• AIM OF THE TASK: The answer must be every line of the records below that contains the word "holds", copied out.

MATERIAL SHOWN START

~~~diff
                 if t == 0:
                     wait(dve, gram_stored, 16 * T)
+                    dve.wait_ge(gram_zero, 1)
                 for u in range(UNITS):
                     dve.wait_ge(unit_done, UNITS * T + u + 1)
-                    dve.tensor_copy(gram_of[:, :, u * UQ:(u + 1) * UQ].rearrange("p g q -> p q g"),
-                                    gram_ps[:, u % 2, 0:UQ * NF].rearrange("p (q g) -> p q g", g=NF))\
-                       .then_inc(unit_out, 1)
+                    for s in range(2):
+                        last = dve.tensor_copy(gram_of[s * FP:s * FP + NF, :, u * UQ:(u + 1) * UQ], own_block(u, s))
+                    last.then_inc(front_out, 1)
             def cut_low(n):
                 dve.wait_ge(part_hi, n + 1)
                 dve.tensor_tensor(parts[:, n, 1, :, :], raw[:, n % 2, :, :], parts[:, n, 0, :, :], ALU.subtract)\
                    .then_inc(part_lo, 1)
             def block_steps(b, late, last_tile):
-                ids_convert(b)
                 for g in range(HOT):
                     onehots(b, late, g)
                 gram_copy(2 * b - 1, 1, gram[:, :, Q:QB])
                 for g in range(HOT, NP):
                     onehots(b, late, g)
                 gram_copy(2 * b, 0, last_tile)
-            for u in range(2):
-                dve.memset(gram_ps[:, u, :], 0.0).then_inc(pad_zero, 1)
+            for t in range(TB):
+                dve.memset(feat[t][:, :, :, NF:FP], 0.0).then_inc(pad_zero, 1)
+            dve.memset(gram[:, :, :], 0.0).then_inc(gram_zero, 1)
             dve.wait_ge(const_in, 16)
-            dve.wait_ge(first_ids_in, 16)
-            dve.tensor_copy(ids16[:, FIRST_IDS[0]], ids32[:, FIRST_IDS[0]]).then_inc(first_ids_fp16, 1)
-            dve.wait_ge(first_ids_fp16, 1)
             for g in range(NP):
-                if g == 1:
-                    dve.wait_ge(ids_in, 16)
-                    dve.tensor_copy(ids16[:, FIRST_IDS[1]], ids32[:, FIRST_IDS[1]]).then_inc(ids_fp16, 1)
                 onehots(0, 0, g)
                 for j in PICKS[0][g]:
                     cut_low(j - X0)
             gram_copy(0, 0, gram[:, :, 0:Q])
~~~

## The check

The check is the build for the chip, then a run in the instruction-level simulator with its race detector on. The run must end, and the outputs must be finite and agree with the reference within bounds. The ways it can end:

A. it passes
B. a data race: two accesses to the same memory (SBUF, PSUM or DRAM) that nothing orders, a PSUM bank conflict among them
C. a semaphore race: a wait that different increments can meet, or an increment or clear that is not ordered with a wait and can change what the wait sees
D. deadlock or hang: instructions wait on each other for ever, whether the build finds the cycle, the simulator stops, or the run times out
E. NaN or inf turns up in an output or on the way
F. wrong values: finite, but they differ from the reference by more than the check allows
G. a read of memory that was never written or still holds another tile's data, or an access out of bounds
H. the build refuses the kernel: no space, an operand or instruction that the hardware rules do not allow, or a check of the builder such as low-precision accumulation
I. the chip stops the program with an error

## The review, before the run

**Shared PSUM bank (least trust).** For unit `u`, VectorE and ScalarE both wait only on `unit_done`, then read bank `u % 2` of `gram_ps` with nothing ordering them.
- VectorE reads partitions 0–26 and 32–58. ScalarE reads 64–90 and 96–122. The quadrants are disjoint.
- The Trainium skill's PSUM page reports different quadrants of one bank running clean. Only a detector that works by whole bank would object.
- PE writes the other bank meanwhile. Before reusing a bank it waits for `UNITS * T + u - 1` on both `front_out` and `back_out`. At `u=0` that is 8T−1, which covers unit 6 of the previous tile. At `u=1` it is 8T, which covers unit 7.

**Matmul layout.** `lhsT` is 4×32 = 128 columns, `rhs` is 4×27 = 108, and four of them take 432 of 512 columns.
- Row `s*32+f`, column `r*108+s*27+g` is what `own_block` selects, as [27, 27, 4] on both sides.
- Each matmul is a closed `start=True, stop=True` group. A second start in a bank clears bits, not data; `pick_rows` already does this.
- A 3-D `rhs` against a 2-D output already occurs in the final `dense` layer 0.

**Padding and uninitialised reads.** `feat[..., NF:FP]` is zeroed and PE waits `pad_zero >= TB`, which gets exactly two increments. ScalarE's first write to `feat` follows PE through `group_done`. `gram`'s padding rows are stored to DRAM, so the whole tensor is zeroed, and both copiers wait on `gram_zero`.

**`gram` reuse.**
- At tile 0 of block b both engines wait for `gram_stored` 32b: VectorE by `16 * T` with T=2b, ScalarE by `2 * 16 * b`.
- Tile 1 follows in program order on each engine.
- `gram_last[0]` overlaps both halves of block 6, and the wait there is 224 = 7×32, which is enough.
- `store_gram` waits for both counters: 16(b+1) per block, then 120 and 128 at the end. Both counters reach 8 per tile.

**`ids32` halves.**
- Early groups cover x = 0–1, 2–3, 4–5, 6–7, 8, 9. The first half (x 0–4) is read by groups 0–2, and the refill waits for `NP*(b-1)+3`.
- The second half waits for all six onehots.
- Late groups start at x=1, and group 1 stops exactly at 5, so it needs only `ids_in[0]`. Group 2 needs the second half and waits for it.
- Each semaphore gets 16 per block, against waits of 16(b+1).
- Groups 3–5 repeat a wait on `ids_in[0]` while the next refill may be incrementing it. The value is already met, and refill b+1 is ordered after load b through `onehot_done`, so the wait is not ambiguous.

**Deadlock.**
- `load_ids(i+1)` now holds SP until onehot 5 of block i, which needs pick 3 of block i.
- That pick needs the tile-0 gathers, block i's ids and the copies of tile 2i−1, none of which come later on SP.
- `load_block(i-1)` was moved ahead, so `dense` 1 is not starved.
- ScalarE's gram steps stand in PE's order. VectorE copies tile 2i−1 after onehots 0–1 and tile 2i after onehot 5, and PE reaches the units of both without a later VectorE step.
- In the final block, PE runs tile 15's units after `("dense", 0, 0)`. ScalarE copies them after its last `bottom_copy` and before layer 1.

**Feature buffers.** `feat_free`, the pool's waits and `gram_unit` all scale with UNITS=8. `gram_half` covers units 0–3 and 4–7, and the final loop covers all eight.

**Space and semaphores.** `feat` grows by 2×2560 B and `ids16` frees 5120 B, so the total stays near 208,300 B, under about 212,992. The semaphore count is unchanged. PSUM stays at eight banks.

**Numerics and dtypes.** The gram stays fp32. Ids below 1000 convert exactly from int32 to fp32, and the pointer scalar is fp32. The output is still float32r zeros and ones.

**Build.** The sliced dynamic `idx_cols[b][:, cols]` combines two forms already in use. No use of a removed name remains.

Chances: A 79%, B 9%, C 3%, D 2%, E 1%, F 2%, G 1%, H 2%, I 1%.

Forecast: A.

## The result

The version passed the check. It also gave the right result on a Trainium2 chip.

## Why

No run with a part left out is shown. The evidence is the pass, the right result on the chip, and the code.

MATERIAL SHOWN END

• SOLUTION TO THIS TASK:
G. a read of memory that was never written or still holds another tile's data, or an access out of bounds
- `load_ids(i+1)` now holds SP until onehot 5 of block i, which needs pick 3 of block i.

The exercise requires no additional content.